Business Trigger #7: A Change in Culture
How many people still visit a record store on a regular basis anymore? Not many. In 1999, the brick-and-mortar music business made $38.6 billion in sales. That same year, the illegal music file-sharing platform Napster arrived. From the peak of about $40 billion in 1999, the music industry plummeted 58% to $16 billion the following year. Think about that. That’s nearly a 60% drop in revenue practically overnight.
All it took was a shift in consumer culture. However, as with any business trigger, you can make this one work for you instead of against you.
Consider how Apple harnessed that changed culture. Apple founder Steve Jobs reasoned that while our culture balks at paying $15 for a new CD, people also don’t want to poke around the internet for hours and steal entire libraries on Napster. He had a crazy idea: Short attention spans might appreciate the simplicity of 99 cents per song. By 2007, the sale of those cheap little digital singles overtook CDs in a landslide, generating $819 million in sales.
When the culture demanded a cheap, easy, fast way to get music, Apple had the ingenuity to address this business trigger and become the No. 1 music retailer in the world — all because it monitored critical shifts in cultural behavior and added more value faster than anyone else.
Less than 10 years after Apple deployed its iTunes Music Store, it surpassed 25 billion songs sold. Apple triggered an industry crisis and changed how the world consumes music, books, and in-pocket entertainment.

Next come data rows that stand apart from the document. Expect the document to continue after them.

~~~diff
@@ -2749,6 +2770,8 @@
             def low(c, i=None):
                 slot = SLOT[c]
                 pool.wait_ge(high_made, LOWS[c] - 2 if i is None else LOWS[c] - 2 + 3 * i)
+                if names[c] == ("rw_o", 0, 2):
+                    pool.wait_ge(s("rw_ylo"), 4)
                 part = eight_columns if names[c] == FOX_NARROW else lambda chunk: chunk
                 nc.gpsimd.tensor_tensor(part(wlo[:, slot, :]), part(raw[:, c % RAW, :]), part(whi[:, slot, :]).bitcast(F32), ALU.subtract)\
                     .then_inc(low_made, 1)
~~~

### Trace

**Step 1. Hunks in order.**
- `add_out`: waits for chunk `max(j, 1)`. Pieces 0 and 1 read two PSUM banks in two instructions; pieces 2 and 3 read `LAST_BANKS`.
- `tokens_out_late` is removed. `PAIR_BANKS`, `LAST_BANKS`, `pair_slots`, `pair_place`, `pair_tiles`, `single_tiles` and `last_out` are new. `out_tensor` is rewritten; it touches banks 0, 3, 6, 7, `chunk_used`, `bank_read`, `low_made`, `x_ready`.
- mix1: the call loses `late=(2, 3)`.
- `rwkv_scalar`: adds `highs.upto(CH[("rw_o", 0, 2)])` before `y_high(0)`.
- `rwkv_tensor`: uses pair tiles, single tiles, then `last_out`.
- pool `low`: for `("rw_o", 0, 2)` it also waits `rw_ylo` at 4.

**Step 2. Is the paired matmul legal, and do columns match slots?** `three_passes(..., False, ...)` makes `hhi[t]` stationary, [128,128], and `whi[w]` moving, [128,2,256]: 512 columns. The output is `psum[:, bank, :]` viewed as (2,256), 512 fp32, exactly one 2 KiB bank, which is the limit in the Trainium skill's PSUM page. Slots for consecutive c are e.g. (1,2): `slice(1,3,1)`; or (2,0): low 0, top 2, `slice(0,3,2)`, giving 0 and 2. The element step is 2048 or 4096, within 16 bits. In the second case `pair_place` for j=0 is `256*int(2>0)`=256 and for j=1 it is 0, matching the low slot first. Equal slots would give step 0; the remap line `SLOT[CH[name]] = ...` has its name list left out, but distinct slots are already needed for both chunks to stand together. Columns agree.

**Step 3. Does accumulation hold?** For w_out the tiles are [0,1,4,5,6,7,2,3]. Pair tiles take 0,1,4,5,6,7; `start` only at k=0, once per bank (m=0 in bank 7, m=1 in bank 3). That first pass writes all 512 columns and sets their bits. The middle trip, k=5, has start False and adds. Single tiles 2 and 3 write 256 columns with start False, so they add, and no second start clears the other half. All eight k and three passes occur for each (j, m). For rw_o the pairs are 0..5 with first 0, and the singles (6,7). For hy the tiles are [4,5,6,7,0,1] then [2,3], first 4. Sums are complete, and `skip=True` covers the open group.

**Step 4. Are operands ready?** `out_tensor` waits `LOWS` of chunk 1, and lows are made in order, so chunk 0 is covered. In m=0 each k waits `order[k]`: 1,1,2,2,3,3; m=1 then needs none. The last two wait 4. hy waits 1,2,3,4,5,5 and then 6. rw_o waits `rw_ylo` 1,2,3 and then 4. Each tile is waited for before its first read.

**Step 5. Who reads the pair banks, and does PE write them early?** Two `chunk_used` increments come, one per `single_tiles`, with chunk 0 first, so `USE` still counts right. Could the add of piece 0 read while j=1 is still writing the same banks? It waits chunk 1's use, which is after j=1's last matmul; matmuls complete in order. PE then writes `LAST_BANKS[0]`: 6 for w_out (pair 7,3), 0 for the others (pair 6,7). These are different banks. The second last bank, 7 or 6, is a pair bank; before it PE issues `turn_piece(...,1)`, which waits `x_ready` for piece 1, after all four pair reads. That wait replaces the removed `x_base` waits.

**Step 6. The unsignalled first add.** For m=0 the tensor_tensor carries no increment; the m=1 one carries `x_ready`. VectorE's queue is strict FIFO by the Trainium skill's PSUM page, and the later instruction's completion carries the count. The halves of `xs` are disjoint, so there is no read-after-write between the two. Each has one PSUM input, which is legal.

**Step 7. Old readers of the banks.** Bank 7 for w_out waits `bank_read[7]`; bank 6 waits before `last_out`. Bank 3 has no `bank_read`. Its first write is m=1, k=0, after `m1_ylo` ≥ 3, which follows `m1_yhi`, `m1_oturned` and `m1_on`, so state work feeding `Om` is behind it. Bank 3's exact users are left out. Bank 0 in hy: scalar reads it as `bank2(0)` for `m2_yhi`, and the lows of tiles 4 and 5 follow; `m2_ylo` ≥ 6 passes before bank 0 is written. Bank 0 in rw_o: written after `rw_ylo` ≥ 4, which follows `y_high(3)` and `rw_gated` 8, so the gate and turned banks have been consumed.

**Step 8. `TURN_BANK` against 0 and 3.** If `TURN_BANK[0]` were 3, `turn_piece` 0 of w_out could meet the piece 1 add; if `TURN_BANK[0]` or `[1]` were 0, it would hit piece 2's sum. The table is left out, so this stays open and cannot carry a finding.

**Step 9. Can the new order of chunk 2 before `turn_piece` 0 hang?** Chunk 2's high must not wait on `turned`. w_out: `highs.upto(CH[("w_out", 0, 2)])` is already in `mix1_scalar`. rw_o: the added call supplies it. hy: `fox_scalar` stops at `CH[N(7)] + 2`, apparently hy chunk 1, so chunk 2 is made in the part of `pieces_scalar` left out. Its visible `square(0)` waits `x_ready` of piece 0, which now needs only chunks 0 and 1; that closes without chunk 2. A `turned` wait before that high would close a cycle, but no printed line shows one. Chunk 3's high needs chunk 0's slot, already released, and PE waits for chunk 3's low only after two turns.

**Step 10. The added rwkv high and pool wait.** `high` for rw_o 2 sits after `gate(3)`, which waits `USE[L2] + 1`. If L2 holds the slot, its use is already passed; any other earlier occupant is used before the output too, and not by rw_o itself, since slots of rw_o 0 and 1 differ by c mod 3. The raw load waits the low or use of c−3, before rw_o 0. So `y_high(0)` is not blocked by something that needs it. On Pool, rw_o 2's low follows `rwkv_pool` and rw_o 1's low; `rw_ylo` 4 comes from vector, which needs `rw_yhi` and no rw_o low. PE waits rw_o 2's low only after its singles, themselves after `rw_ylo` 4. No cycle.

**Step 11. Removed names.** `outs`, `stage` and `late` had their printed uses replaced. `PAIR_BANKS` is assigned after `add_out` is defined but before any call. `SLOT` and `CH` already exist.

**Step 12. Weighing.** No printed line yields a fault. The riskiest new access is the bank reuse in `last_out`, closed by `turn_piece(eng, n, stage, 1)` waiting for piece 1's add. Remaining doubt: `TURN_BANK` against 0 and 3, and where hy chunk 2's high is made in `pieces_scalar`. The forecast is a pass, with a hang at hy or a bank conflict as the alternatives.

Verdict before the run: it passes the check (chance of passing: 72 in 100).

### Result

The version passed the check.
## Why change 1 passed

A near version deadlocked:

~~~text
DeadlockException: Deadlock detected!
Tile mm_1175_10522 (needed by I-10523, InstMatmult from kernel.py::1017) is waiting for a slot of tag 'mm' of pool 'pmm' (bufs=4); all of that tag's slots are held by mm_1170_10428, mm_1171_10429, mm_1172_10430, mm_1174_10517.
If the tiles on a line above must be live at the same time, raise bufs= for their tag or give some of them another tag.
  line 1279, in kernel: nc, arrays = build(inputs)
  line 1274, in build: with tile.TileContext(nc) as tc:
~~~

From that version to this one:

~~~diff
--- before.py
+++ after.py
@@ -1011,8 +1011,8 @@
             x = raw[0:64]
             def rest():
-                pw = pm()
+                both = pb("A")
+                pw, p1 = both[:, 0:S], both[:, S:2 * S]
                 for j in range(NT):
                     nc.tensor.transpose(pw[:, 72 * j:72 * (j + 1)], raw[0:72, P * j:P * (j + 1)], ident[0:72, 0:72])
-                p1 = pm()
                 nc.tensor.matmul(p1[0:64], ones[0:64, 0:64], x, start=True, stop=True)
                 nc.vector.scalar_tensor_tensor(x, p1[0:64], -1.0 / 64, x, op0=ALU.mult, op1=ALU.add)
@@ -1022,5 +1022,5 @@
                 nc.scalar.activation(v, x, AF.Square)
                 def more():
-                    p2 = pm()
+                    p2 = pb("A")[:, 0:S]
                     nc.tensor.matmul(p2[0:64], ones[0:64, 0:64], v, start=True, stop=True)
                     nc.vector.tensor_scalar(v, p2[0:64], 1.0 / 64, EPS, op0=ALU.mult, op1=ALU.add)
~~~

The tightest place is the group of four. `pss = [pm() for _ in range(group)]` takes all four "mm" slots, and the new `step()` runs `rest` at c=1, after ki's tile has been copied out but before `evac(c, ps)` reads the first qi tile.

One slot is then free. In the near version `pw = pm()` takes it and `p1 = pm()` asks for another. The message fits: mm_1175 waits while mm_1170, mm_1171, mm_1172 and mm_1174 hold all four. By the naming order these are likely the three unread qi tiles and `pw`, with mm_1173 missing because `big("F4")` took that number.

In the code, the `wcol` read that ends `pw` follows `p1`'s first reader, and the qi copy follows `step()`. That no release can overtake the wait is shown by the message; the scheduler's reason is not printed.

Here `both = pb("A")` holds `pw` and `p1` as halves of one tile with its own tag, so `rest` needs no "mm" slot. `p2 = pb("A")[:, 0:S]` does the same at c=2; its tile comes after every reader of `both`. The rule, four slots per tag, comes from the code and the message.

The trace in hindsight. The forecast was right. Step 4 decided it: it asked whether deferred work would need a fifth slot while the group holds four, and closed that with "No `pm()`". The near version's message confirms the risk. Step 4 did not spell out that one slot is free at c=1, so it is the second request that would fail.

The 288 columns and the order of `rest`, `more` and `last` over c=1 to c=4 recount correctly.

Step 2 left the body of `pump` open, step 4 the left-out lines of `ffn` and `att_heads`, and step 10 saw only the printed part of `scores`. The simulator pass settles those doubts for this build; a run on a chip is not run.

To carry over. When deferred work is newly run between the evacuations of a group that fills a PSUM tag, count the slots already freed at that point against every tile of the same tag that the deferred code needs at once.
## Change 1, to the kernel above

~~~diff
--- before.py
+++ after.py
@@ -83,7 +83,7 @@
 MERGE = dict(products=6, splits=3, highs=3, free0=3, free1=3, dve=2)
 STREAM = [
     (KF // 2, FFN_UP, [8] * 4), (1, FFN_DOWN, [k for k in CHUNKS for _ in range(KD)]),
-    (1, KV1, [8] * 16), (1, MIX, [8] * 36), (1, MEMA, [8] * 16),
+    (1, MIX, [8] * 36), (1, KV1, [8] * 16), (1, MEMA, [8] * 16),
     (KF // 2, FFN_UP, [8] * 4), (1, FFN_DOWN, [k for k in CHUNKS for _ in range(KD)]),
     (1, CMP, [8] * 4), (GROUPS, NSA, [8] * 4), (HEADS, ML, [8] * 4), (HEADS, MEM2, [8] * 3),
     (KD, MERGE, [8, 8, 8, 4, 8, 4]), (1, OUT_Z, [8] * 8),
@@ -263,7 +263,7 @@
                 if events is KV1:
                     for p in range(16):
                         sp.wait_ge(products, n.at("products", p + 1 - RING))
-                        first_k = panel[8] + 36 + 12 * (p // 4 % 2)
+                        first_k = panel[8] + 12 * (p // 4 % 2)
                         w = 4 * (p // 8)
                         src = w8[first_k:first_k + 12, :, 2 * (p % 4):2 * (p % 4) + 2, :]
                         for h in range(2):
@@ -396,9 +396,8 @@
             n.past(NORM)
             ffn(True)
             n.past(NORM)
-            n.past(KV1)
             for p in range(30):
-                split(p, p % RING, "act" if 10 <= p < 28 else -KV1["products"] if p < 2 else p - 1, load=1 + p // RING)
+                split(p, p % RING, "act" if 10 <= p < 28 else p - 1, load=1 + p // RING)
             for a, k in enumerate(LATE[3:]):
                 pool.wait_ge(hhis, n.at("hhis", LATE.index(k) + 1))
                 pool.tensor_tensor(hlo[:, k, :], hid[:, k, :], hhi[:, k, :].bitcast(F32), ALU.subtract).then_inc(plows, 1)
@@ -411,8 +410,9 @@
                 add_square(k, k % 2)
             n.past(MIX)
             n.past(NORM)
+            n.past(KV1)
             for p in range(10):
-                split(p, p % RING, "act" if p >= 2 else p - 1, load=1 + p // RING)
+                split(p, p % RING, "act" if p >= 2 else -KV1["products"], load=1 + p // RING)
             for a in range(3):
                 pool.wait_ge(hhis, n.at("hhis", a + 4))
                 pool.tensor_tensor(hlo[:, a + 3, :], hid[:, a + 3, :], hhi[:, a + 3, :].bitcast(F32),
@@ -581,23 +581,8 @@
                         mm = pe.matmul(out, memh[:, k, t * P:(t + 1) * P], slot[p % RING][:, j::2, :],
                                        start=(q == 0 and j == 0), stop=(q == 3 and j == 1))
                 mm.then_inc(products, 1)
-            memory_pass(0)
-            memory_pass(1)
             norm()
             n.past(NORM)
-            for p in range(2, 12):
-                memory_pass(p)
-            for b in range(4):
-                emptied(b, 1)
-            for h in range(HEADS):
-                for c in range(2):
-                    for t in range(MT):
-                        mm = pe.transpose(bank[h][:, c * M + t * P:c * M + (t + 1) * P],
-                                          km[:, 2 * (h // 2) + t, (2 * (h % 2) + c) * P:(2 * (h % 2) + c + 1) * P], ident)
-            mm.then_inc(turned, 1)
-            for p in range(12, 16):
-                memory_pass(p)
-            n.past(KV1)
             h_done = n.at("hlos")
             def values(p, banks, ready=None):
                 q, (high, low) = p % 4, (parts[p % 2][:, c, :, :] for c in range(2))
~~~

To stay ahead of this business crisis trigger, ask yourself: What behaviors are trending? What cultural shifts are afoot? What belief systems apply to those trends, and how can they affect our business? What cultural shifts can we use to our advantage today?
Business Trigger #8: A Change in Employees’ Lives
Many business owners have experienced a top employee or salesperson going through a life stage like the birth of a child or a divorce, and they ask for some time away. Suddenly, they aren’t around as much, and if they are, they’re less productive, which can be a real hit on your business.
Business Leaders Embrace Crises and Change
After more than four decades of studying the highest achievers in business and life, I know one thing for certain: People who succeed at the highest level are not lucky — they’re doing something differently than everyone else.
Don’t wait to react to a business crisis. You don’t need to operate in fear if you anticipate change and embrace the opportunity it brings. Analyze the landscape. Ask questions. Challenge yourself to anticipate how a business crisis might emerge. Examine how you and your team can attack potential challenges. Create a pre-crisis plan that takes advantage of crisis opportunities when they open up to you.
There is no time better than the present to be a leader, my friends.